Welche Länder hätten denn „keinen Deut“ Interesse „für die europäische Integration“? Vielleicht sagt Münchau solche Sätze mal den baltischen Regierungschefs ins Gesicht? Oder einem Donald Tusk: Eigentlich sollten Sie hier nun diesen Job in Brüssel nicht bekleiden – dummer Fehler, das mit den Polen und alle denen da im Osten… Die Zentraleuropäer mussten einen nicht einfach Reformkatalog vor der EU-Aufnahme abarbeiten und so manchen Verzicht leisten. Die Integrationsarbeit ist schon in vielen Bereichen geleistet und war für diese Staaten wahrlich nicht immer einfach. Die heimischen Wirtschaften setzte man mutig der westeuropäischen Konkurrenz aus, ging nicht den Weg der Abschottung und Autarkie. Dies war den Bevölkerungen nicht immer leicht zu erklären. Die politische Führung der Länder bewies recht viel Weitsicht und Mut – und wird nun mit solchen pauschalen Urteilen abgewatscht. Einfach nur peinlich. Und eines Wirtschaftsjournalisten nicht würdig. Schließlich muss er wissen, dass Westeuropas Wirtschaft von der Osterweiterung gleich mehrfach deutlich profitierte: ein erweiterter Binnenmarkt mit noch ungesättigten Märkten; ein Reservoir von qualifizierten, mobilen und recht billigen Arbeitskräften – darüber hinaus aus verwandten Kulturen und integrationsbereit. Refugees welcome – aber die Zentraleuropäer wären wohl besser draußen geblieben?
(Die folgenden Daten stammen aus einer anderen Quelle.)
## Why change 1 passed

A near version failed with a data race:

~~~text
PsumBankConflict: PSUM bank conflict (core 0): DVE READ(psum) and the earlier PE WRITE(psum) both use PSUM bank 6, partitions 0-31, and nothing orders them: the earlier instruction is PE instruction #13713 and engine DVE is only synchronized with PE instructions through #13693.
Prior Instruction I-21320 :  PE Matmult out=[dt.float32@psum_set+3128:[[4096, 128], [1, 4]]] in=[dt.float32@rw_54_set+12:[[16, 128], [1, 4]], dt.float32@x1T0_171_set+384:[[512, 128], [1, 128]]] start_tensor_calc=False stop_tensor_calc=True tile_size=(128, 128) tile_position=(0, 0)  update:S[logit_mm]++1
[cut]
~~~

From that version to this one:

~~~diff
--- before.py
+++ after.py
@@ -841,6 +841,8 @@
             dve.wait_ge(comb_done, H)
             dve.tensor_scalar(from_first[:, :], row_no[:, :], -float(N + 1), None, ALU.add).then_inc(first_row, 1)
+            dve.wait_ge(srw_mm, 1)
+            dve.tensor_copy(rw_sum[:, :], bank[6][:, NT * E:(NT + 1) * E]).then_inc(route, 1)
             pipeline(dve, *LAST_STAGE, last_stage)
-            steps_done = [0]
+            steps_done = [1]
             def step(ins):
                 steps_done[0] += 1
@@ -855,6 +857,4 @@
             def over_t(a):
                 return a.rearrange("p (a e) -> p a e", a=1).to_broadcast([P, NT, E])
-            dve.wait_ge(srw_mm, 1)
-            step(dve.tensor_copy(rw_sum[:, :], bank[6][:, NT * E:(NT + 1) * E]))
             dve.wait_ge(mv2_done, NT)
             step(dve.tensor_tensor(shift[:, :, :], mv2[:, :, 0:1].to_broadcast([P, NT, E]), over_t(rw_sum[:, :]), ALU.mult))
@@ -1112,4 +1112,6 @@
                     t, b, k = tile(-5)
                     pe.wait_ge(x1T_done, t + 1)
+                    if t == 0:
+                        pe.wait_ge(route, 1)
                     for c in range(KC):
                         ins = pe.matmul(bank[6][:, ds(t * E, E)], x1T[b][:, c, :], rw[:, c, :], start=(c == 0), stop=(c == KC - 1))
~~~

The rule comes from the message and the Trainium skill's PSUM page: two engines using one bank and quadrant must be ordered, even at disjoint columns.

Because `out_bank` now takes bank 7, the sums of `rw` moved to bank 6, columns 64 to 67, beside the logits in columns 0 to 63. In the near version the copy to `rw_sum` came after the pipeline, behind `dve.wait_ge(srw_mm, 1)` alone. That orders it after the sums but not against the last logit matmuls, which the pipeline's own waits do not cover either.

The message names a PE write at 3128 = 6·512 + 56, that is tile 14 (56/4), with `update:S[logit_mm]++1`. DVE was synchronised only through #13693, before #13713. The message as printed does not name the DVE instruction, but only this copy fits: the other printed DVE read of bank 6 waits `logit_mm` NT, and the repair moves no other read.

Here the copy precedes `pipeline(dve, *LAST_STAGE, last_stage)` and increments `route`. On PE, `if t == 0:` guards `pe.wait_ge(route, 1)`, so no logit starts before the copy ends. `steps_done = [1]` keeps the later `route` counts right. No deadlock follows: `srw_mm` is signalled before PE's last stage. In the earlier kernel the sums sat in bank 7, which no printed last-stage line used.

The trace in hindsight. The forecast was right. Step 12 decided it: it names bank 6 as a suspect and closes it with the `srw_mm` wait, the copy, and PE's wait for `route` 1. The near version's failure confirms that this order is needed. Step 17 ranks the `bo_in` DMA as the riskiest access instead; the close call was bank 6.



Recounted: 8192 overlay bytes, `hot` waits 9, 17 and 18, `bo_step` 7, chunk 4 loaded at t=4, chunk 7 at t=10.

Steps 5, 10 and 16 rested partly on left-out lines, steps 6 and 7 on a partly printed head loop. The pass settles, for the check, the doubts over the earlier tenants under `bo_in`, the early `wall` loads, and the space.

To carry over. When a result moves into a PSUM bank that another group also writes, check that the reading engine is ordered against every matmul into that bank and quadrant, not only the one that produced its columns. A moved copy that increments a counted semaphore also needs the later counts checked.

Die Osterweiterung war und ist ein großer Erfolg – für ganz Europa. Wo wären wir denn heute ohne sie?? Es gäbe dann in einem zentraleuropäischen Vakuum noch viel mehr Typen wie Orban. Die Krake Putin würde ihre Arme bis in die Mitte Europas vorschieben. Und es gäbe kaum eine Möglichkeit der Einflussnahme auf die Politik in diesen Staaten wie jetzt. Sicher, je größer die Familie wird, desto mehr wächst die Wahrscheinlichkeit, dass es schon mal zu Reibereien kommt. Und tatsächlich zeigen die Zentraleuropäer allgemein nun mehr Selbstbewusstsein als früher. Zu recht. Viel wurde geleistet, viel wurde reformiert, so dass sich Italiener, Franzosen, Belgier – und selbst Deutsche ganz zu schweigen von den Griechen – davon so manche Scheibe abschneiden können. Sie sind kulturell eher konservativ geprägt, aber wirtschaftlich liberal und bereichern so die politische Landschaft der EU. Für Osteuropa – vor allem für die Ukraine, Moldawien und Georgien – sind sie Leuchttürme der Freiheit, Vorbilder, Magneten, Beispiele. Man unterschätze nicht die Signale der Hoffnung, die von Zentraleuropa gerade für die Ukraine ausgehen! Und auch Kaczynski mit seinem Marionetten wird sich nicht ewig halten, genauso wenig Orban, wenn er die ungarische Wirtschaft erfolgreich ruiniert haben wird.